Es ist eine Unsitte, die vor allem im Süden Europas noch immer für unschöne Bilder entlang der Autobahnen und Schnellstraßen sorgt: Das entsorgen von Müll aus dem Auto direkt auf die Straße, meist auch noch bei voller Fahrt. In manchen Gegenden hat man den Eindruck, man würde durch eine riesige Mülldeponie fahren – was so manche Autofahrer wohl erst recht dazu ermutigt, sich keine Umstände anzutun und sich den anderen "Schweinderln" beim Müll-aus-dem-Fenster-werfen anzuschließen.
Nicht überall in Europa kehren einem täglich hunderte von Straßenkehrern und Straßenmeistereien mit den modernsten Reinigungsfahrzeugen hinterher. Das kann man kritisieren. Klar ist aber auch, dass in vielen Urlaubsländern Autobahnen privat betrieben werden und/oder mautpflichtig sind – und Straßenreinigung ist teuer. Wer sich also nicht über hohe Autobahnmauten aufregen will, sollte sich zumindest nicht an der Vermüllung der Strecken beteiligen.
Zur "Motivation" besonders willensschwacher Umweltsünder hat Italien daher am Samstag (8. August) landesweit die Verkehrsstrafen drastisch angehoben. "Leichte" Verunreinigungen wie Tschickstummel oder Taschentücher kosten ab nun bis zu 1.188 Euro – wenn man erwischt wird. Eine Mindesthöhe der Strafe gibt es nicht – das liegt im Ermessen des Polizisten. Besonders die aktuelle Waldbrandgefahr kann und wird bei weggeworfenen Tschickstummeln stark erschwerend hinzukommen.

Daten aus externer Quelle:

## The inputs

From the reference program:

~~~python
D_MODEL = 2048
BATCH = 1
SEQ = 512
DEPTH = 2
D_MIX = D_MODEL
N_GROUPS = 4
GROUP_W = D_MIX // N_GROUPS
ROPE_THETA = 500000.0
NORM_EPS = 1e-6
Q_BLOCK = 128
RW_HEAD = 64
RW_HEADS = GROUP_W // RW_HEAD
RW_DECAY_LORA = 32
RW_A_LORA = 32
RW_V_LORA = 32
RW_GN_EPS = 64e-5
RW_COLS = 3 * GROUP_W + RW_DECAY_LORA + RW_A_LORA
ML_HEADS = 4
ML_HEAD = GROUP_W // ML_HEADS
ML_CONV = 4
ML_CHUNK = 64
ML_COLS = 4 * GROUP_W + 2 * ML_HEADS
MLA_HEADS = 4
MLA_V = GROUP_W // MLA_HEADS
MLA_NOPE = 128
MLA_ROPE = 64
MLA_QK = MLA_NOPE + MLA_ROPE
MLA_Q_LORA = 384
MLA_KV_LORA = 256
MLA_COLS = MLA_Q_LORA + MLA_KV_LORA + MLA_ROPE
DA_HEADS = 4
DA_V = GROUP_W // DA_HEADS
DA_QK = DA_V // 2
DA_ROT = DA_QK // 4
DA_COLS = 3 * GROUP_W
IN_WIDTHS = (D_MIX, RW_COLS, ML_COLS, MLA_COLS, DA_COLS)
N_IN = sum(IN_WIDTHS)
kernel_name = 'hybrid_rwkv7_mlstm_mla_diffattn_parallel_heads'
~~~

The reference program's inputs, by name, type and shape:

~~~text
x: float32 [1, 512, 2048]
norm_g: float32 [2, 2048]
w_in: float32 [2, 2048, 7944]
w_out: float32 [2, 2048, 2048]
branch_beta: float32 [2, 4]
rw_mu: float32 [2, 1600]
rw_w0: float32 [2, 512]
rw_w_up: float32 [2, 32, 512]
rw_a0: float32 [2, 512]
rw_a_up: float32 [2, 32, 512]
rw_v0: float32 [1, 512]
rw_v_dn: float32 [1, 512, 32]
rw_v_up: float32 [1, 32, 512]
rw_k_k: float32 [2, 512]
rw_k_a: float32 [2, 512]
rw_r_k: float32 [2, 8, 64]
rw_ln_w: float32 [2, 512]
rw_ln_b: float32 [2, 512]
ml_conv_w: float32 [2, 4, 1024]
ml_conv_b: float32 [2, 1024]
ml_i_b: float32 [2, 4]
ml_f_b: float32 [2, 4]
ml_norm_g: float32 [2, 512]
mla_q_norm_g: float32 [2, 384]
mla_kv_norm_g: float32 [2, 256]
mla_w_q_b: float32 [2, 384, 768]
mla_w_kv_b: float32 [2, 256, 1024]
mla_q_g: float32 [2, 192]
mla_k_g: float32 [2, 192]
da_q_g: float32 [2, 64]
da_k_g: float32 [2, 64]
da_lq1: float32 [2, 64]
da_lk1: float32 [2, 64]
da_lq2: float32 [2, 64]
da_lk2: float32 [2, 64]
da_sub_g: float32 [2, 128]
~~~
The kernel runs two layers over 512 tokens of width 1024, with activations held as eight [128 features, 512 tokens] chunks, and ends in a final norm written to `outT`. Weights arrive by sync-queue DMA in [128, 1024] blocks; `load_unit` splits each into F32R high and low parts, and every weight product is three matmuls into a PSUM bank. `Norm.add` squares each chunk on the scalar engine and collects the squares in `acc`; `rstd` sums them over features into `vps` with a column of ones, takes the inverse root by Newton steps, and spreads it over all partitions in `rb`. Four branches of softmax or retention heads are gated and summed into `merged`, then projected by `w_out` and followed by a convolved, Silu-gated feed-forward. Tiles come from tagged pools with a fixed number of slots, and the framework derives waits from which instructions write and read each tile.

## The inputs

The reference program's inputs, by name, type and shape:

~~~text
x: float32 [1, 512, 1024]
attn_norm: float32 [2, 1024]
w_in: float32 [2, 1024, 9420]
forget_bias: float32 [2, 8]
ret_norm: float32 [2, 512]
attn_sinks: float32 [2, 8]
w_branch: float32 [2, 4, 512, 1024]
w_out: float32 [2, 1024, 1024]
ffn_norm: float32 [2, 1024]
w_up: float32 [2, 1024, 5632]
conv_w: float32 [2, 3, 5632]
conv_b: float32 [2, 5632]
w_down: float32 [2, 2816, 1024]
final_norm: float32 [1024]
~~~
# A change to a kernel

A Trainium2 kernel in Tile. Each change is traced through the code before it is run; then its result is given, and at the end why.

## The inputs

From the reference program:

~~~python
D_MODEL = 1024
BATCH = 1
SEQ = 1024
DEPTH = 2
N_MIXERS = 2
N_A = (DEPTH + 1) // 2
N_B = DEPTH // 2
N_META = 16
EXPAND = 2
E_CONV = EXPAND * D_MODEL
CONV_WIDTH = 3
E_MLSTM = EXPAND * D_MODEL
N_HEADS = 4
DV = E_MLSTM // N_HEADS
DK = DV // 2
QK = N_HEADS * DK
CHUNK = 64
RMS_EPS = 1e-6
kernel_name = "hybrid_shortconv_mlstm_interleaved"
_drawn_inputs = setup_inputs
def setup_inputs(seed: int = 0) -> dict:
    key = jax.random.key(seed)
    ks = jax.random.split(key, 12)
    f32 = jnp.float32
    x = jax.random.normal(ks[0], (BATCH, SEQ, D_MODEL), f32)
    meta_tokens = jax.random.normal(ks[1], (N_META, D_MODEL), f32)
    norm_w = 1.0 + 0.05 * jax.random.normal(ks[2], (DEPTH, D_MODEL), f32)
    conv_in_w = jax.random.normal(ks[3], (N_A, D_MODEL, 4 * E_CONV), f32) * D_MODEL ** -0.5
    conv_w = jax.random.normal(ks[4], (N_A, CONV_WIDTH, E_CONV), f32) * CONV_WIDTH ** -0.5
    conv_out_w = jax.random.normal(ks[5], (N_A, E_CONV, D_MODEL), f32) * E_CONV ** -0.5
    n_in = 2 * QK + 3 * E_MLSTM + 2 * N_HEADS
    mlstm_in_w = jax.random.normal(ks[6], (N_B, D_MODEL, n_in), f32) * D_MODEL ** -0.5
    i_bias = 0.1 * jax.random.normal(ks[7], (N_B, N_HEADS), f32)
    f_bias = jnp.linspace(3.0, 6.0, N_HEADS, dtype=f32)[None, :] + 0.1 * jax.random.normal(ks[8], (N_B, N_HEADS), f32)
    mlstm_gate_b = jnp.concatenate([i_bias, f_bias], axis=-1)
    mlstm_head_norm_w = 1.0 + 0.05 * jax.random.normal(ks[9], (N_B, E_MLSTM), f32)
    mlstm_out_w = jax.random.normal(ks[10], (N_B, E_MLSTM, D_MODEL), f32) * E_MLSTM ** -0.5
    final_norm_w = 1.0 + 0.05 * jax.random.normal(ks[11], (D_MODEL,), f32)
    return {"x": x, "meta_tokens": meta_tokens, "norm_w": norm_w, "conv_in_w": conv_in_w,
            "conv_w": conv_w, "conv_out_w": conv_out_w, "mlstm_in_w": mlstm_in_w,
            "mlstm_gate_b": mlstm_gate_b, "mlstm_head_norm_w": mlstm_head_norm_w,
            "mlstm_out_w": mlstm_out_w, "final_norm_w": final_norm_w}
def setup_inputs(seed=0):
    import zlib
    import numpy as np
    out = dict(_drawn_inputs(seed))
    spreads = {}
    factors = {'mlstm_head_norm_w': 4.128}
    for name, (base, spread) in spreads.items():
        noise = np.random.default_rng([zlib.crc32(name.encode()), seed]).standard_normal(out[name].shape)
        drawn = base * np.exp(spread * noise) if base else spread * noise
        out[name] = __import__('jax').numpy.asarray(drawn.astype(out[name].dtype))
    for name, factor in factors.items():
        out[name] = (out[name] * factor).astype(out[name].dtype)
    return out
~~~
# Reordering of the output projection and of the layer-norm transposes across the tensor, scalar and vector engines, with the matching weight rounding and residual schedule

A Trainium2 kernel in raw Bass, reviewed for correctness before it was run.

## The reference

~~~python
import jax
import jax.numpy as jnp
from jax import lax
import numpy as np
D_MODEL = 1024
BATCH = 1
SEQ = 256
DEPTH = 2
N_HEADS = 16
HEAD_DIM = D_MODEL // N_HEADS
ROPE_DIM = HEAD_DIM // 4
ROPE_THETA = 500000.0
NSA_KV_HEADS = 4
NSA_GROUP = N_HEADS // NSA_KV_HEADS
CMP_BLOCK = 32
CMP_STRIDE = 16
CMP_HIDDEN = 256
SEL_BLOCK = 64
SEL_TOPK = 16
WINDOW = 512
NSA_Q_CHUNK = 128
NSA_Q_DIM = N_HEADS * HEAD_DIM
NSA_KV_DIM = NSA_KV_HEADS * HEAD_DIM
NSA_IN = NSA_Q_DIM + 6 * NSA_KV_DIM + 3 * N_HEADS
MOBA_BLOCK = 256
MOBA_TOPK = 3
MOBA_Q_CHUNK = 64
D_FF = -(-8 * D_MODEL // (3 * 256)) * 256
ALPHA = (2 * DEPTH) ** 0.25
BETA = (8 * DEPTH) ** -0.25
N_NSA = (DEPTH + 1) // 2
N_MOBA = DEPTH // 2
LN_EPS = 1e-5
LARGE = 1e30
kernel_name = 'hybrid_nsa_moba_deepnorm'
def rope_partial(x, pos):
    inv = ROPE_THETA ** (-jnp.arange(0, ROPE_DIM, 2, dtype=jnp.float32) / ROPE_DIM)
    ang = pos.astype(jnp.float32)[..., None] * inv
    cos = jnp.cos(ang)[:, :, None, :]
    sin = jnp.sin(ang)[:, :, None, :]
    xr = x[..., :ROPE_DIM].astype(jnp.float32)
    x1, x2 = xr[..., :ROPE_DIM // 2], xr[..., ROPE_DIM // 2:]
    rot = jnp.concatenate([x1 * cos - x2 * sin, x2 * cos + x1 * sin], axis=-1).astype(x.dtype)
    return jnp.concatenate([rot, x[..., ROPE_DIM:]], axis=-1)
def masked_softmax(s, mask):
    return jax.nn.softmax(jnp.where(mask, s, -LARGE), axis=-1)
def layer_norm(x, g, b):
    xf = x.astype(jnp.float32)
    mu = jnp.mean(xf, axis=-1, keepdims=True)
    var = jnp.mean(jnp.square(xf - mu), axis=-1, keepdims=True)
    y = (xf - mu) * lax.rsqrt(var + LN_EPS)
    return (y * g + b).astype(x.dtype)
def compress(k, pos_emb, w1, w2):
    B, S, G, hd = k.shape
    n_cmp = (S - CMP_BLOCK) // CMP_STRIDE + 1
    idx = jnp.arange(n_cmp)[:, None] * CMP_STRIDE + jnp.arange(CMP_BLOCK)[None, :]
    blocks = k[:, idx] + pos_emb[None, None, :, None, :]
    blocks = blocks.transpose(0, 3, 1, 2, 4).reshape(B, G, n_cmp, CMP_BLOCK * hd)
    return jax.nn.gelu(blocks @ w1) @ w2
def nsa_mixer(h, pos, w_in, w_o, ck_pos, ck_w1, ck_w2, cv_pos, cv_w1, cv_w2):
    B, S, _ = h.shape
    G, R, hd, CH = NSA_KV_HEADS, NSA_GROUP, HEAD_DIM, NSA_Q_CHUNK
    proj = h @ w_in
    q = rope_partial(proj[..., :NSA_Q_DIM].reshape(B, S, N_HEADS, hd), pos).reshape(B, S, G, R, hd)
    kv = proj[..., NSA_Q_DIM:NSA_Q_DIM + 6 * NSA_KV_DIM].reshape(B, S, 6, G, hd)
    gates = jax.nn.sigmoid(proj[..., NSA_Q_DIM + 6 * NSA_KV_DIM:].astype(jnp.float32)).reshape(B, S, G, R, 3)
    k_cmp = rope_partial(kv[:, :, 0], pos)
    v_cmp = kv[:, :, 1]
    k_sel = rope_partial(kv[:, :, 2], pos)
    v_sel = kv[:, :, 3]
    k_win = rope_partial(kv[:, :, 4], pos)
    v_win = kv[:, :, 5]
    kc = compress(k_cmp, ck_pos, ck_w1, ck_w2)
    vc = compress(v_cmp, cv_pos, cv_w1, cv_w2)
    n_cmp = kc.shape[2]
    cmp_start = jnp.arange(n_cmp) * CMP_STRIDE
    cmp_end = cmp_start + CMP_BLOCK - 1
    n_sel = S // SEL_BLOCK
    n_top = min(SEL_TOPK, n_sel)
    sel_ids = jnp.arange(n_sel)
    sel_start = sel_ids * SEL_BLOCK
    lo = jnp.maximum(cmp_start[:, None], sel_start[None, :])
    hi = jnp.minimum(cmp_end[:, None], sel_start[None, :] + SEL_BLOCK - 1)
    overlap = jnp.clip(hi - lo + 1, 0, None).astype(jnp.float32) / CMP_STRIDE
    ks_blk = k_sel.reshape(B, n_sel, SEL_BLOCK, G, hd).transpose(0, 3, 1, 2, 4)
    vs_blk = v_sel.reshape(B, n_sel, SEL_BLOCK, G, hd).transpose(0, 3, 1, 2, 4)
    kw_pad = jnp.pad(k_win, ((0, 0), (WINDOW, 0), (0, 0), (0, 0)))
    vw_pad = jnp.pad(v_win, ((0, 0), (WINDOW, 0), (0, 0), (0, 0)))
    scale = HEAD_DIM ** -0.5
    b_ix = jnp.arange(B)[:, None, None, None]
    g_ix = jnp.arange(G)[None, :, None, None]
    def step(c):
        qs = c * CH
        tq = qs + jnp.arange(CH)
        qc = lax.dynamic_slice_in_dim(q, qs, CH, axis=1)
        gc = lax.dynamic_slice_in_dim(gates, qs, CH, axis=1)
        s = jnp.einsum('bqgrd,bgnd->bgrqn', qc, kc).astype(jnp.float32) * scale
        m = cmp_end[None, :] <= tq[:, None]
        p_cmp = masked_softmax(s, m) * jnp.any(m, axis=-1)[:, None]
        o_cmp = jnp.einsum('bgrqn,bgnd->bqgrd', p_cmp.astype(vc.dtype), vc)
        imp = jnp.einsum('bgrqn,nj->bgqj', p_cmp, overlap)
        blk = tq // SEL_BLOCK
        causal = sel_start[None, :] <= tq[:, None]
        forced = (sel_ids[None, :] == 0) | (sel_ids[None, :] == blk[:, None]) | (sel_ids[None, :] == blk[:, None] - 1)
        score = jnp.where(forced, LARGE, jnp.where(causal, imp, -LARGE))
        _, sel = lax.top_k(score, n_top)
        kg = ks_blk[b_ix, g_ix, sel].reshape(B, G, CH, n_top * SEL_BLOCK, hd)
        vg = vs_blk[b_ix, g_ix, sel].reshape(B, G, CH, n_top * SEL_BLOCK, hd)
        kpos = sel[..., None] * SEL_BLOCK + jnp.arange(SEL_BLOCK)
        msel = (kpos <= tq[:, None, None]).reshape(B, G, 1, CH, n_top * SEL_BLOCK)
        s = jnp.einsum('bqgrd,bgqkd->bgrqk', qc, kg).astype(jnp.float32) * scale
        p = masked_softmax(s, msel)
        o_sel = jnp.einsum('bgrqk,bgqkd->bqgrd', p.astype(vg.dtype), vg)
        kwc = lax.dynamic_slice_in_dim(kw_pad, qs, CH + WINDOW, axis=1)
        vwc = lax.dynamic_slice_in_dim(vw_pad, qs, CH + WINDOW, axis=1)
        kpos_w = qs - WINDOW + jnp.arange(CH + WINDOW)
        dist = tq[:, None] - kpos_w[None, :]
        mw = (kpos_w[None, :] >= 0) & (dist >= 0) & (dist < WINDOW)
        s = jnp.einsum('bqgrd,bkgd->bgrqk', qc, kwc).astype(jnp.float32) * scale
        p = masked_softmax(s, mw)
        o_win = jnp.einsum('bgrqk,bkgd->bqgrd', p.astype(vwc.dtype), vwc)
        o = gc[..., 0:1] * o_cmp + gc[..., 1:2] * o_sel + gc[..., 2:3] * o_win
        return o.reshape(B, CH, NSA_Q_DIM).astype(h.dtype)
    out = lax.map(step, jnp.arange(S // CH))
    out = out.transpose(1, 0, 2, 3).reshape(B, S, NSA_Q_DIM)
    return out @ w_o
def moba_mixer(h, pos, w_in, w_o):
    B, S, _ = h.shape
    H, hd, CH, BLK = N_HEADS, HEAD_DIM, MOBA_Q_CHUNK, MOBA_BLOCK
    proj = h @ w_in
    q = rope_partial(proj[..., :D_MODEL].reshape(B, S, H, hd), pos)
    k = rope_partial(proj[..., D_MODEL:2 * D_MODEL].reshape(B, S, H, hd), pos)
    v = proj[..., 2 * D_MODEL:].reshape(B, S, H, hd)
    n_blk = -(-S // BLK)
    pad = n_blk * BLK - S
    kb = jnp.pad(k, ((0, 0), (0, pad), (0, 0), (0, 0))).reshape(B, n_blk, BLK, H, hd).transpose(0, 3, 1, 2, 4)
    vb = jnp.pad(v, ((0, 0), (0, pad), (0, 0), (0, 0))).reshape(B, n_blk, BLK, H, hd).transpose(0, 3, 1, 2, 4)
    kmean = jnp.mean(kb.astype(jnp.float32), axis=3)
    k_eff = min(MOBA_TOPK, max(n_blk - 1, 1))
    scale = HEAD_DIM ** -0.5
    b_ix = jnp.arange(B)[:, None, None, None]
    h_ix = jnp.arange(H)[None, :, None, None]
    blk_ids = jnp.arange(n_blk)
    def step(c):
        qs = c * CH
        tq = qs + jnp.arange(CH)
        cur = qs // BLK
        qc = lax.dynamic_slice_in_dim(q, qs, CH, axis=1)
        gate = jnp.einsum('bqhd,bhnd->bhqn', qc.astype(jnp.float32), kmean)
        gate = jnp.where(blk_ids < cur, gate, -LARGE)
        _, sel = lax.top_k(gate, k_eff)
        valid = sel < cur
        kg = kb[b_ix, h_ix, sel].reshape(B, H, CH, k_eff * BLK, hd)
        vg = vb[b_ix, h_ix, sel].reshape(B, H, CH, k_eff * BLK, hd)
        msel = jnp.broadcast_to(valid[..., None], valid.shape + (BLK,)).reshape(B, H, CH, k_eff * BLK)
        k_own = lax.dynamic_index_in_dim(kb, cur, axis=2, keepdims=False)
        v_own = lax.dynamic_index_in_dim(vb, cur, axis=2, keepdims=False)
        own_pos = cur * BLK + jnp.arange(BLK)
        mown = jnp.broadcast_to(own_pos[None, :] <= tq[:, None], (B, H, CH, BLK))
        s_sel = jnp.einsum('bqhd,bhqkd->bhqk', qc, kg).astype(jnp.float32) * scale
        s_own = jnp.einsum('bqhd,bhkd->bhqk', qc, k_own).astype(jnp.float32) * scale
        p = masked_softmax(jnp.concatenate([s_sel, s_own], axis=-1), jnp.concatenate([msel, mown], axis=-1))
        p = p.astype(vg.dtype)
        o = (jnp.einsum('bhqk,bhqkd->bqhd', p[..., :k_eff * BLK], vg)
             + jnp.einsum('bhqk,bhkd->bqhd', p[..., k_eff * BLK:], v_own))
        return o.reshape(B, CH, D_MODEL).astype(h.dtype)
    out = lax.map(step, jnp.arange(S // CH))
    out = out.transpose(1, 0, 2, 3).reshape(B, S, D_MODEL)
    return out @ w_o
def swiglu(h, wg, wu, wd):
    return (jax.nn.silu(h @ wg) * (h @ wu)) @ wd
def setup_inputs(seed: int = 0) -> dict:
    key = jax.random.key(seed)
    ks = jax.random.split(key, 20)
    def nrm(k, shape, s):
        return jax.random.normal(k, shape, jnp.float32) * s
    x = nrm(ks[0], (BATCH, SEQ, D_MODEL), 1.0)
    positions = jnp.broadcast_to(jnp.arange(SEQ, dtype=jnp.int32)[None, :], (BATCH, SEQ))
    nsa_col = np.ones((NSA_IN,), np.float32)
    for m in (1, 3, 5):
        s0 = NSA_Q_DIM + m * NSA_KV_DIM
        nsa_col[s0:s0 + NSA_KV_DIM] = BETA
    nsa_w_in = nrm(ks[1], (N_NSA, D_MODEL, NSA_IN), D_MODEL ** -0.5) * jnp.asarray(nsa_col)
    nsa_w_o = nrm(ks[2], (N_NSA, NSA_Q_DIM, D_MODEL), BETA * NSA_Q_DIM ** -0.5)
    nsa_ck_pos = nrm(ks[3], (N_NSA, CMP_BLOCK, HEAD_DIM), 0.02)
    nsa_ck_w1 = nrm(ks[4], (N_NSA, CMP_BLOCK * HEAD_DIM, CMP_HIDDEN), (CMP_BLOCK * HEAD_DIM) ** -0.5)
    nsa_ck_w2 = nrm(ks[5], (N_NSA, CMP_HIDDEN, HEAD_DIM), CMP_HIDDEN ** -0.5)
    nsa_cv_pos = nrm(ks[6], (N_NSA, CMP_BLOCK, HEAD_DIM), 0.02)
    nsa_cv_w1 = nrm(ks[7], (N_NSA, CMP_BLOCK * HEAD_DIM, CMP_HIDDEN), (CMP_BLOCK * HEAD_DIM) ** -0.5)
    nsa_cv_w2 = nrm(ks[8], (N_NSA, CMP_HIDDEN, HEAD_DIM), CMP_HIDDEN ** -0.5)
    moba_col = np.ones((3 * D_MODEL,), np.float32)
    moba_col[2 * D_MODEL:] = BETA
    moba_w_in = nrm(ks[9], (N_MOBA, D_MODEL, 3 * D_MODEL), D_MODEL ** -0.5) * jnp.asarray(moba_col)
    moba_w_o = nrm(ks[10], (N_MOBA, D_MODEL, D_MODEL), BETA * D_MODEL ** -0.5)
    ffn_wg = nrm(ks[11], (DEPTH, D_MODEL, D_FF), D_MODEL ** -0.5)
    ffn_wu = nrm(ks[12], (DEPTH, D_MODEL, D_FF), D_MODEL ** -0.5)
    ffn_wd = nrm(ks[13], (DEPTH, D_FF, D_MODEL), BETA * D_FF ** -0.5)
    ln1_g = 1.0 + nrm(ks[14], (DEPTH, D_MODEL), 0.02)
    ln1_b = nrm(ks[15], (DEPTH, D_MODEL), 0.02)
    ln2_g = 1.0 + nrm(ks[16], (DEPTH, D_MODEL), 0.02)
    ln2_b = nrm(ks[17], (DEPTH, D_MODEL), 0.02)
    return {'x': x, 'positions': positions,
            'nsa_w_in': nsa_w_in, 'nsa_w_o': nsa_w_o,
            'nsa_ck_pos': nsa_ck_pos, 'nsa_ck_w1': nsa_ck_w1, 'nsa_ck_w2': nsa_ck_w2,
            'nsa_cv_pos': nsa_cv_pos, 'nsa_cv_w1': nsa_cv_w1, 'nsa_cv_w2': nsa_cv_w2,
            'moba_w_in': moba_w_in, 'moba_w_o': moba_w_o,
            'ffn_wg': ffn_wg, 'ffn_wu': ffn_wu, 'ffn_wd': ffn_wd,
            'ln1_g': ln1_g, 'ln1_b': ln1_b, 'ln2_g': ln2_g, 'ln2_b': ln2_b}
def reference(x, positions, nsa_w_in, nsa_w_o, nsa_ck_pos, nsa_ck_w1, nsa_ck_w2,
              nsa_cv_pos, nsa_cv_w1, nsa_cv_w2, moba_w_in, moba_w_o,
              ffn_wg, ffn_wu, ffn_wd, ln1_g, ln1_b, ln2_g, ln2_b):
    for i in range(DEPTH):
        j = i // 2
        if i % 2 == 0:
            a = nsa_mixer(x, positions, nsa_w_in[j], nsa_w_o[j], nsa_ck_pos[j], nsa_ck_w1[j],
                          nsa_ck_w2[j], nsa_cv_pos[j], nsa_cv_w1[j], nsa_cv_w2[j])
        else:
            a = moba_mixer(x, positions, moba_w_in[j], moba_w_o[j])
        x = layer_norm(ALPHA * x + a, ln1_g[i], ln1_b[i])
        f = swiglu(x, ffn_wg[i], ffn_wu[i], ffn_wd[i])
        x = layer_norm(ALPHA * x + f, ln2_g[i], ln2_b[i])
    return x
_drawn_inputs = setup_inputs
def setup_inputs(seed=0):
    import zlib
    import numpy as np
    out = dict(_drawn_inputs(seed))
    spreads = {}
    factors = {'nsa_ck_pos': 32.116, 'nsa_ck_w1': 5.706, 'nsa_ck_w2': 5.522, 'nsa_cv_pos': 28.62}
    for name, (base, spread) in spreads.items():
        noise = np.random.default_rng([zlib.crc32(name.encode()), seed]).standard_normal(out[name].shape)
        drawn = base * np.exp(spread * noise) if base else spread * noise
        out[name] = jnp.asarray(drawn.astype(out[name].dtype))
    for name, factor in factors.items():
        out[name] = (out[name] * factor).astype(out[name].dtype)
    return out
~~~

Wer also bei solch einem kleinen "Versehen" noch auf Höflichkeit und Charme im Gespräch mit dem Carabinieri setzen kann, um einer all zu drakonischen Strafe zu entgehen, sollte sich bei allem, was darüber hinausgeht, vorsehen.
Denn als "große" Verunreinigungen gelten bereits Dosen und Flaschen, aber natürlich auch, wer ganze Müllsäcke (etwa an einer Autobahnraststätte) auf oder neben der Straße liegen lässt. Hier gilt eine Mindeststrafe von 1.500 Euro (!). Und der Strafrahmen ist nach oben hin fast offen. Bis zu 18.000 Euro kann die Polizei bei solchen Übertretungen einfordern.
Wer Urlaub in einem Naturschutzgebiet oder Nationalpark macht, sollte sich dessen gut bewusst sein. Hier kann eine Umweltverschmutzung künftig noch schneller zu einer Anzeige – ja sogar einer strafrechtlichen Anklage kommen. Wer durch seine Verunreinigung die Umwelt "gefährdet", dem drohen im Extremfall bis zu 5,5 Jahre Haft, aber auch ein Führerscheinentzug (bis zu 6 Monaten) und eine Beschlagnahmung des Fahrzeugs ist möglich.